**WHAT THE TASK REQUIRES**
Exactly reproduce the lines from the top of the entries below through the line containing "grow to NTP", with both ends included.

**SOURCE INFORMATION**
►
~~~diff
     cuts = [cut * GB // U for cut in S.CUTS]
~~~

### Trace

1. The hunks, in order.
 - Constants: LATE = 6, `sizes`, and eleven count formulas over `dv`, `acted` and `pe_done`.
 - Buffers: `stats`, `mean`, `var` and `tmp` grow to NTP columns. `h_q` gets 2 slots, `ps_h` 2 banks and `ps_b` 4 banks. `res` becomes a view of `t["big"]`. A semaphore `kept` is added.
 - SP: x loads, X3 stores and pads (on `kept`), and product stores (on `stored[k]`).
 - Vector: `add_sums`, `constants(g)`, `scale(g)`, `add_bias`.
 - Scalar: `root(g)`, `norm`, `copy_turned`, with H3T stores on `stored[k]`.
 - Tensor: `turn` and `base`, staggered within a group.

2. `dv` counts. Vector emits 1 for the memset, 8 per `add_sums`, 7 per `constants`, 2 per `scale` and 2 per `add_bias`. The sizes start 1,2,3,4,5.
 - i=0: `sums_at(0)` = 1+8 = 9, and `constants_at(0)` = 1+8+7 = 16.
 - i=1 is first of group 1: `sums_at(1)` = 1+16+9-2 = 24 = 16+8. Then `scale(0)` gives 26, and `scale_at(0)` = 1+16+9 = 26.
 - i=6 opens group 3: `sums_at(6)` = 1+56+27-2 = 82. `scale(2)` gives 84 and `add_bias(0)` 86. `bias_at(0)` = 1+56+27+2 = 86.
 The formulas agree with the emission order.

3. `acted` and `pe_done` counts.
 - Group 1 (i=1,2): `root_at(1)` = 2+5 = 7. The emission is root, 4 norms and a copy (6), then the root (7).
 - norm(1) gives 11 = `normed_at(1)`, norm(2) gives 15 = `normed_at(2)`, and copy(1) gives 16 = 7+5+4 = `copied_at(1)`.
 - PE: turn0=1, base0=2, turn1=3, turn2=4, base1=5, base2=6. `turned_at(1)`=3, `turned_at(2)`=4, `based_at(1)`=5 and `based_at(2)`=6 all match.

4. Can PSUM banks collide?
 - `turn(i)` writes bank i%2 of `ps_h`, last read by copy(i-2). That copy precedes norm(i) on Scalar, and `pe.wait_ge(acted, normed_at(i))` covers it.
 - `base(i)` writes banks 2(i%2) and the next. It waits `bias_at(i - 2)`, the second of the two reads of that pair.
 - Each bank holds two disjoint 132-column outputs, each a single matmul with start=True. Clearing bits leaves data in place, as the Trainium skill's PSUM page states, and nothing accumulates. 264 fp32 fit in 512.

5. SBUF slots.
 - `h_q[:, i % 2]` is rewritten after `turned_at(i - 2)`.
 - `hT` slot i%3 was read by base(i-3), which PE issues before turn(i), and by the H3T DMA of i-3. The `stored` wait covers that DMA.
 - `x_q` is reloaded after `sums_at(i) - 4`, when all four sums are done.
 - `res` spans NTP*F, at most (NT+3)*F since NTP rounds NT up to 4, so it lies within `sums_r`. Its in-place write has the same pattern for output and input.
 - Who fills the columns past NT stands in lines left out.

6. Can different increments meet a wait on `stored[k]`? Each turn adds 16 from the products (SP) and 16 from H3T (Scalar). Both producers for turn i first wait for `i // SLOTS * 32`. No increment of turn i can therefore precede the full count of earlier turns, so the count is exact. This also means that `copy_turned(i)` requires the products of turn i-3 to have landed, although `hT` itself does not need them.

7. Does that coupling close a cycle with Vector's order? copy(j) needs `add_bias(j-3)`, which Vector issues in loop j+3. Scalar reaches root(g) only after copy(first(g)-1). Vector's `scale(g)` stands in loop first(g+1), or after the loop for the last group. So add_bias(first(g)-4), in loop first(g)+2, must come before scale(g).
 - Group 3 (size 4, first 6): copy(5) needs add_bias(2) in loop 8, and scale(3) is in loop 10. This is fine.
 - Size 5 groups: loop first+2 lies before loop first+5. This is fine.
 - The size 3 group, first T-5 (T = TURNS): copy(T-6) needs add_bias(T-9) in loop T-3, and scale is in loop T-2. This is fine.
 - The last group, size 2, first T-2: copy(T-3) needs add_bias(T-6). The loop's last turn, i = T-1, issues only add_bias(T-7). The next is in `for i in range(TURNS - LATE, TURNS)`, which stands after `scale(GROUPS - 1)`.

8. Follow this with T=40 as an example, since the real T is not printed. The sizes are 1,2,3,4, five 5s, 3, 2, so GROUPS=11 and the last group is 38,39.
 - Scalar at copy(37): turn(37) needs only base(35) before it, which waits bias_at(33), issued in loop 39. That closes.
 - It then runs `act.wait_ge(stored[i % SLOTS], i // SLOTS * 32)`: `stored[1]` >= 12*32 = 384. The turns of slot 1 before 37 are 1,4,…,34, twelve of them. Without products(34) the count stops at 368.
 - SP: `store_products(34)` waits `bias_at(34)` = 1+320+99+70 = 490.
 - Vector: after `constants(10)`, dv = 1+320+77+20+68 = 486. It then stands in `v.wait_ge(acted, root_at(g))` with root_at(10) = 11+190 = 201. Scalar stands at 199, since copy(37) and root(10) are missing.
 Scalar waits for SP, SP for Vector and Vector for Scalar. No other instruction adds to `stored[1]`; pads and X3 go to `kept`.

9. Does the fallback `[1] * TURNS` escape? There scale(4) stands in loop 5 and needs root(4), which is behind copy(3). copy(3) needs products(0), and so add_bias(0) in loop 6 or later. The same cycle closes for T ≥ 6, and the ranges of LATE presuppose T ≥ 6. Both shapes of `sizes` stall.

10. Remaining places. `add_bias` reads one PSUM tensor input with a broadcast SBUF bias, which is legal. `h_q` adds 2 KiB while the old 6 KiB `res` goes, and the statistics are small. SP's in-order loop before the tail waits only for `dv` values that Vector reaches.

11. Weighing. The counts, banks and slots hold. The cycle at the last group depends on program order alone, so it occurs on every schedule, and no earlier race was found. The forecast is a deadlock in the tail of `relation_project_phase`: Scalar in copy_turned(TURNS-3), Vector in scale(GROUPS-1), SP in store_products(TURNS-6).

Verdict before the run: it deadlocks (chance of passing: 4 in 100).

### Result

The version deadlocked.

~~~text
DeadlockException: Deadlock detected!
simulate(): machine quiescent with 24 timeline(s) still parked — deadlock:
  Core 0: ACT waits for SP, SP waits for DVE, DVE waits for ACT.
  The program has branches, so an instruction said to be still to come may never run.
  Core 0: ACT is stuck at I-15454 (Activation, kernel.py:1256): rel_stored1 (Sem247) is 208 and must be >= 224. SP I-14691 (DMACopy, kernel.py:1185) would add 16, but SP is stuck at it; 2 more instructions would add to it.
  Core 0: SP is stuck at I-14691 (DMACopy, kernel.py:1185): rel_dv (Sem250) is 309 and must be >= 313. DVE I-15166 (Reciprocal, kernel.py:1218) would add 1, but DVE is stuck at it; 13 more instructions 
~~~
◄
**RESPONSE**
~~~diff
     cuts = [cut * GB // U for cut in S.CUTS]
~~~

### Trace

1. The hunks, in order.
 - Constants: LATE = 6, `sizes`, and eleven count formulas over `dv`, `acted` and `pe_done`.
 - Buffers: `stats`, `mean`, `var` and `tmp` grow to NTP columns. `h_q` gets 2 slots, `ps_h` 2 banks and `ps_b` 4 banks. `res` becomes a view of `t["big"]`. A semaphore `kept` is added.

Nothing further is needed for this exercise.